Ayez un grand nombre de cartes de visite.
- Pendant le salon : effectuez vos prises de notes sur des fiches types préparées à l’avance. Prévoyez la présence d’une personne bilingue ou trilingue sur le stand si le salon est international même si ce salon a lieu en France.
- Suivi post salon : effectuez un tri des contacts par pays, et classez-les par ordre d’importance.
Répondez à tous vos contacts sous 8 jours (envoyez un premier courrier d’attente si vous n’avez pas la réponse à toutes les informations demandées). Pour répondre, 15 jours de délai sont un maximum.

5. Salons à l’étranger
Prévoyez un carnet ATA si vous emmenez des échantillons. Une fois établie définitivement la liste des marchandises que vous emportez, vous ferez viser votre carnet ATA par votre CCI.
Arrivez à destination au moins 48 à 24 heures avant le début du salon.
N’exposez pas sur un salon que vous ne connaissez pas. Une première visite en année n-1 s’impose afin de valider l’intérêt d’y exposer l’année suivante : analyse de la concurrence, produits présentés, emplacements de stand à privilégier...

Le premier jour, établissez votre plan de visite à partir du catalogue du salon (stands à ne pas manquer). Collectez la documentation des concurrents (accessible souvent dans la Salle de Presse).
L’objectif est de vérifier que le salon correspond à vos attentes, de vérifier l’adéquation de votre offre par rapport au marché, de savoir 1 ou 2 ans en amont si une adaptation des produits est nécessaire ou une homologation requise.
Pensez à interroger les exposants français pendant le salon (depuis quand ils exposent, intérêt du salon, évolution, s’ils pensent revenir à la prochaine édition...)

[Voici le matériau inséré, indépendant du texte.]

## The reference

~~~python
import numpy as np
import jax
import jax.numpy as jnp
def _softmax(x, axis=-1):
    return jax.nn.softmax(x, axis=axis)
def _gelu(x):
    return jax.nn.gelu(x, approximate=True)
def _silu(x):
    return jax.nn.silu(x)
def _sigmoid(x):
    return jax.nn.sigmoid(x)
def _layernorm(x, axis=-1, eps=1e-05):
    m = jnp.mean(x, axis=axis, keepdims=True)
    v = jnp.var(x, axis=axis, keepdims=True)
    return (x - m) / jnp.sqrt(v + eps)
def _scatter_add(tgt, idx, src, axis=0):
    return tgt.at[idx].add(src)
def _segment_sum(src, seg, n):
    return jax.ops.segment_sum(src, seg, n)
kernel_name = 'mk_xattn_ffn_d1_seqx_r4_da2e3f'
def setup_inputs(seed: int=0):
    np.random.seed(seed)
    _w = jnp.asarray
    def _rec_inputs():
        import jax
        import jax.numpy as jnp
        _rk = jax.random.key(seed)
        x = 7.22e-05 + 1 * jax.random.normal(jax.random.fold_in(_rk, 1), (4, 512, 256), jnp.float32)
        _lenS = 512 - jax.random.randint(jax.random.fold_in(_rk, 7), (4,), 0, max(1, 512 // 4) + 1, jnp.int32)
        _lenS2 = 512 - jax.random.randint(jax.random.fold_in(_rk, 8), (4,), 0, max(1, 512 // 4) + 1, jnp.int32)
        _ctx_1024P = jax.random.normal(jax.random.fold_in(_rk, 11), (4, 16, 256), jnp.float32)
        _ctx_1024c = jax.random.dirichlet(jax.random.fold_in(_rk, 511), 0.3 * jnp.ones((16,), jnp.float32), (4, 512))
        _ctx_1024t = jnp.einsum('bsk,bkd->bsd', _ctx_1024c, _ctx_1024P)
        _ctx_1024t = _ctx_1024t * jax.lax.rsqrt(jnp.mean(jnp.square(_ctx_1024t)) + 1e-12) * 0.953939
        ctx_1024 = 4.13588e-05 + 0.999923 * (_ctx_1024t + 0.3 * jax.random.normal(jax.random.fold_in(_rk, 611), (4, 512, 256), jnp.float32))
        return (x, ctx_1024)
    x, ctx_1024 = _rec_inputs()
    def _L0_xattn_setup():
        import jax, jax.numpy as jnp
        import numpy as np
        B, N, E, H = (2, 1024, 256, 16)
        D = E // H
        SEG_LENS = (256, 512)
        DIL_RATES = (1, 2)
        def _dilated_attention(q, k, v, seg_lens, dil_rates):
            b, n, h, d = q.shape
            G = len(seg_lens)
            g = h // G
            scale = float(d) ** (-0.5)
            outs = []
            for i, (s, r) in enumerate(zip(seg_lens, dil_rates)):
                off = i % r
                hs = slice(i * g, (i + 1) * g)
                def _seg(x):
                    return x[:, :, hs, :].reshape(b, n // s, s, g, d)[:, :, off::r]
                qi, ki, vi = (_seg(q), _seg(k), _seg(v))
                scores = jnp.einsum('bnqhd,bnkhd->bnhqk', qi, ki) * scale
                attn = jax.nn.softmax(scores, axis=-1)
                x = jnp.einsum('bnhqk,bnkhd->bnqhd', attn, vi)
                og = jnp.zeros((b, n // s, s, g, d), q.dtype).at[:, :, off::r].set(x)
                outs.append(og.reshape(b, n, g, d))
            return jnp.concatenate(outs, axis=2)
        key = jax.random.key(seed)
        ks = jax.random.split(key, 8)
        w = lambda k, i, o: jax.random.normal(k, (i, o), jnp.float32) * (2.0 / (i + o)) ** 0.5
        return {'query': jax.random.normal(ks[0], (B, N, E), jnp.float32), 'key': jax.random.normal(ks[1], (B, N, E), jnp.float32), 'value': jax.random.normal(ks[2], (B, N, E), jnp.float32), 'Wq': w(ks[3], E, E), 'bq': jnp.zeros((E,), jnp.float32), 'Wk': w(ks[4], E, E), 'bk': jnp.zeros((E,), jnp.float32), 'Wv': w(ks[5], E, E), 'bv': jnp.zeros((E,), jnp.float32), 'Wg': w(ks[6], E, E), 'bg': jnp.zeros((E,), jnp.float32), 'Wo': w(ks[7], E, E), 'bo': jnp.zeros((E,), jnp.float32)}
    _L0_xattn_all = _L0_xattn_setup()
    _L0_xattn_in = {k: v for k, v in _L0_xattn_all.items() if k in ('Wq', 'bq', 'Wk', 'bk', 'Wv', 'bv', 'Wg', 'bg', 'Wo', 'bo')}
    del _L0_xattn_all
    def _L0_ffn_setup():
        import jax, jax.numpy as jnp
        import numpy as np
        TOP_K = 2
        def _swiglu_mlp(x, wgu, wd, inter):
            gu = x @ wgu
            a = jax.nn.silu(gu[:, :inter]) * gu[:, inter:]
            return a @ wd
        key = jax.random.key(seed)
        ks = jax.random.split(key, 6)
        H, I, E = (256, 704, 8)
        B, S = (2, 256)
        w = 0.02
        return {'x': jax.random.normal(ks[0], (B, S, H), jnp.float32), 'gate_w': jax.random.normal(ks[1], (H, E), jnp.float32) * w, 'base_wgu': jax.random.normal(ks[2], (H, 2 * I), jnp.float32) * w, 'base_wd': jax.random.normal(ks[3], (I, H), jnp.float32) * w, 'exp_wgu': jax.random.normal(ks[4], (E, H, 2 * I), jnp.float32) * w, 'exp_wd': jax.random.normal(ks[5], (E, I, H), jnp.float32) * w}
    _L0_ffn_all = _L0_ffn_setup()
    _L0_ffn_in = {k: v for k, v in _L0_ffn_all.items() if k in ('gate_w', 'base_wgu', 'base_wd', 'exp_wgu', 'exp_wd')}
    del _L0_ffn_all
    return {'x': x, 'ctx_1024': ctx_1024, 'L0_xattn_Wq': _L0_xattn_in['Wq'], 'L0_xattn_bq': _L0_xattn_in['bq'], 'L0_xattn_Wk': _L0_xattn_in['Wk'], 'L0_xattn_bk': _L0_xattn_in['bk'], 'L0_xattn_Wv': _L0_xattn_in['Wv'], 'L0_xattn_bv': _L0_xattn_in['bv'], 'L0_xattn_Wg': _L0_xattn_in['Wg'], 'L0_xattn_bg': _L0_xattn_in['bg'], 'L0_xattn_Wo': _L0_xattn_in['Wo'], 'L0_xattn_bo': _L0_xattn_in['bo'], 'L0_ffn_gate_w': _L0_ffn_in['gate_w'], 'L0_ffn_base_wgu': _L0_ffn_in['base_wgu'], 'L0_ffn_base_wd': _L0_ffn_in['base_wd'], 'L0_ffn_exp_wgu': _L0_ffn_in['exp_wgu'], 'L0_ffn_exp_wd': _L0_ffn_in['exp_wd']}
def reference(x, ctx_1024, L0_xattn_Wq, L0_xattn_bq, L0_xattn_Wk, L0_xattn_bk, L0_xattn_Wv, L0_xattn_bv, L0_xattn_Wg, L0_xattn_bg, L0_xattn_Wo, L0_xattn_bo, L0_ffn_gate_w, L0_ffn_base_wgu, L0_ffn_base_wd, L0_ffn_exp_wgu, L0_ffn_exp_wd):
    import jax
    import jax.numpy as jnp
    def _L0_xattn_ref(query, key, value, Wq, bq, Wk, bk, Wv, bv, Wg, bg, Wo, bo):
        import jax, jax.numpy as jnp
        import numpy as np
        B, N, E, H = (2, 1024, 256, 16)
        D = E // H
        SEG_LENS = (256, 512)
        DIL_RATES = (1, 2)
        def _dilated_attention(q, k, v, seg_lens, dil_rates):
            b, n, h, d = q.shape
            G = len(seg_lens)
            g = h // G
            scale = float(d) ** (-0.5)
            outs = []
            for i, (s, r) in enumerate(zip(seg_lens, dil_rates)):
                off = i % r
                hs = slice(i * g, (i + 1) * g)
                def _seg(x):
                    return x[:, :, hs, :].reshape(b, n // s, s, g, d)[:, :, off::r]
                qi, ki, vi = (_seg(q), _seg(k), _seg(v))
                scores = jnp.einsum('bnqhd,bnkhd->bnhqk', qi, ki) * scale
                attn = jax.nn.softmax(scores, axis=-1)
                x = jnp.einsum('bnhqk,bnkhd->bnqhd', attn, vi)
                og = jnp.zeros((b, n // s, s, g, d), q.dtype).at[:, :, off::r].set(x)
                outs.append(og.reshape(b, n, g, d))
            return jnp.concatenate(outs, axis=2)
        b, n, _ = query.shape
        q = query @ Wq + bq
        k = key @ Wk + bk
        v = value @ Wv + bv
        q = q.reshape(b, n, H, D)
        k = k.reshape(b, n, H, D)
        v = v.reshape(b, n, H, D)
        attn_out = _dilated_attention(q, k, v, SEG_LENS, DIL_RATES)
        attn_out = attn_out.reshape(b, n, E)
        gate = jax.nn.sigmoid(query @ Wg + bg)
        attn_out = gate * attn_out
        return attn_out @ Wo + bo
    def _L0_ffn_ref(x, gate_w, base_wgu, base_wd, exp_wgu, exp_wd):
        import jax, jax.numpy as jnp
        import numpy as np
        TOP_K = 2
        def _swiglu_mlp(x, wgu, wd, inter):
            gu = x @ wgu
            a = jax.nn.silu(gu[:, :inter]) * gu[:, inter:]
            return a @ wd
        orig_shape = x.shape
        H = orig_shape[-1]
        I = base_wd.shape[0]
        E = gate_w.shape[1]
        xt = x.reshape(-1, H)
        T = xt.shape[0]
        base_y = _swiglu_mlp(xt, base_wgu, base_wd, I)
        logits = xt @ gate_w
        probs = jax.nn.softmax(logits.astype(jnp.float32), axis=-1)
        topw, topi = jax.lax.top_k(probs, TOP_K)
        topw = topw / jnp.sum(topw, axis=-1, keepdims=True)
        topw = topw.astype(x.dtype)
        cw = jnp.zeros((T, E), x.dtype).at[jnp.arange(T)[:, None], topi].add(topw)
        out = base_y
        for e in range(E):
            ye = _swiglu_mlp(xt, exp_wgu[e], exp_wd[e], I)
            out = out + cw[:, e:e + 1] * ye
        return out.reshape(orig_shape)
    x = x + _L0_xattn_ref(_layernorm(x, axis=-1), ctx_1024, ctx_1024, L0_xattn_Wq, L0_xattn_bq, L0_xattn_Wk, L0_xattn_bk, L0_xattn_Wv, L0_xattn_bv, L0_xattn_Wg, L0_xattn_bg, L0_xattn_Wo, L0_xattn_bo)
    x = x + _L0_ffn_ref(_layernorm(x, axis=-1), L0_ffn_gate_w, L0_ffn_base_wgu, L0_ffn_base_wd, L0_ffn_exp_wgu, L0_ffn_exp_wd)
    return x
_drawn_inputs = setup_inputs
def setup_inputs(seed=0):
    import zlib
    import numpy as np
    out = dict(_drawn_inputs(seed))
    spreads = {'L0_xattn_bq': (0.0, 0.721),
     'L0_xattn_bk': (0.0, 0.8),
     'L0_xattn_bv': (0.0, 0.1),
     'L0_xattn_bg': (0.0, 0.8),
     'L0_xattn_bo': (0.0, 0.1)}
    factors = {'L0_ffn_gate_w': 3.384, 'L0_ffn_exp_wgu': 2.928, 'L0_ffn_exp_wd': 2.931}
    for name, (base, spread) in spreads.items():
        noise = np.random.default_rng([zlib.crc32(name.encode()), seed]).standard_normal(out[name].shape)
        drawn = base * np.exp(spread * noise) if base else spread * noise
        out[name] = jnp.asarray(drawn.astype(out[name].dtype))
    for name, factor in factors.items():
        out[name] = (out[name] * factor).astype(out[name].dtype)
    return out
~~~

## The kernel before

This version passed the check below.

Au Grand Export, prévoyez de rester dans le pays 1 journée après le salon, voire plus (un 2ème voyage coûte plus cher) :
- pour visiter les magasins, si vous vendez des biens de consommation,
- pour visiter des sociétés avec lesquelles vous aurez établi des contacts au salon, ou avec des agents potentiels,
- ou simplement pour comprendre et vous imprégner de tout ce qui fait la spécificité du pays, pour rencontrer le Conseiller de la Mission Economique de l’Ambassade de France ou la CCIFE — Chambre de Commerce Franco-Etrangère (RV à prendre bien avant votre départ).

NB : Pour un premier salon export, nous vous conseillons de participer à une opération collective organisée par votre CCI, la Région, votre syndicat professionnel, ou UBIFRANCE. Vous bénéficiez des informations des autres participants, vous gagnez du temps: stand, hôtel, avion réservés pour vous, et vous bénéficiez dans certains cas d’aides régionales (si vous êtes une PME).

6. Renseignements de notoriété
Renseignez-vous sur vos prospects avant de vendre, sur vos agents ou distributeurs potentiels avant de signer un contrat.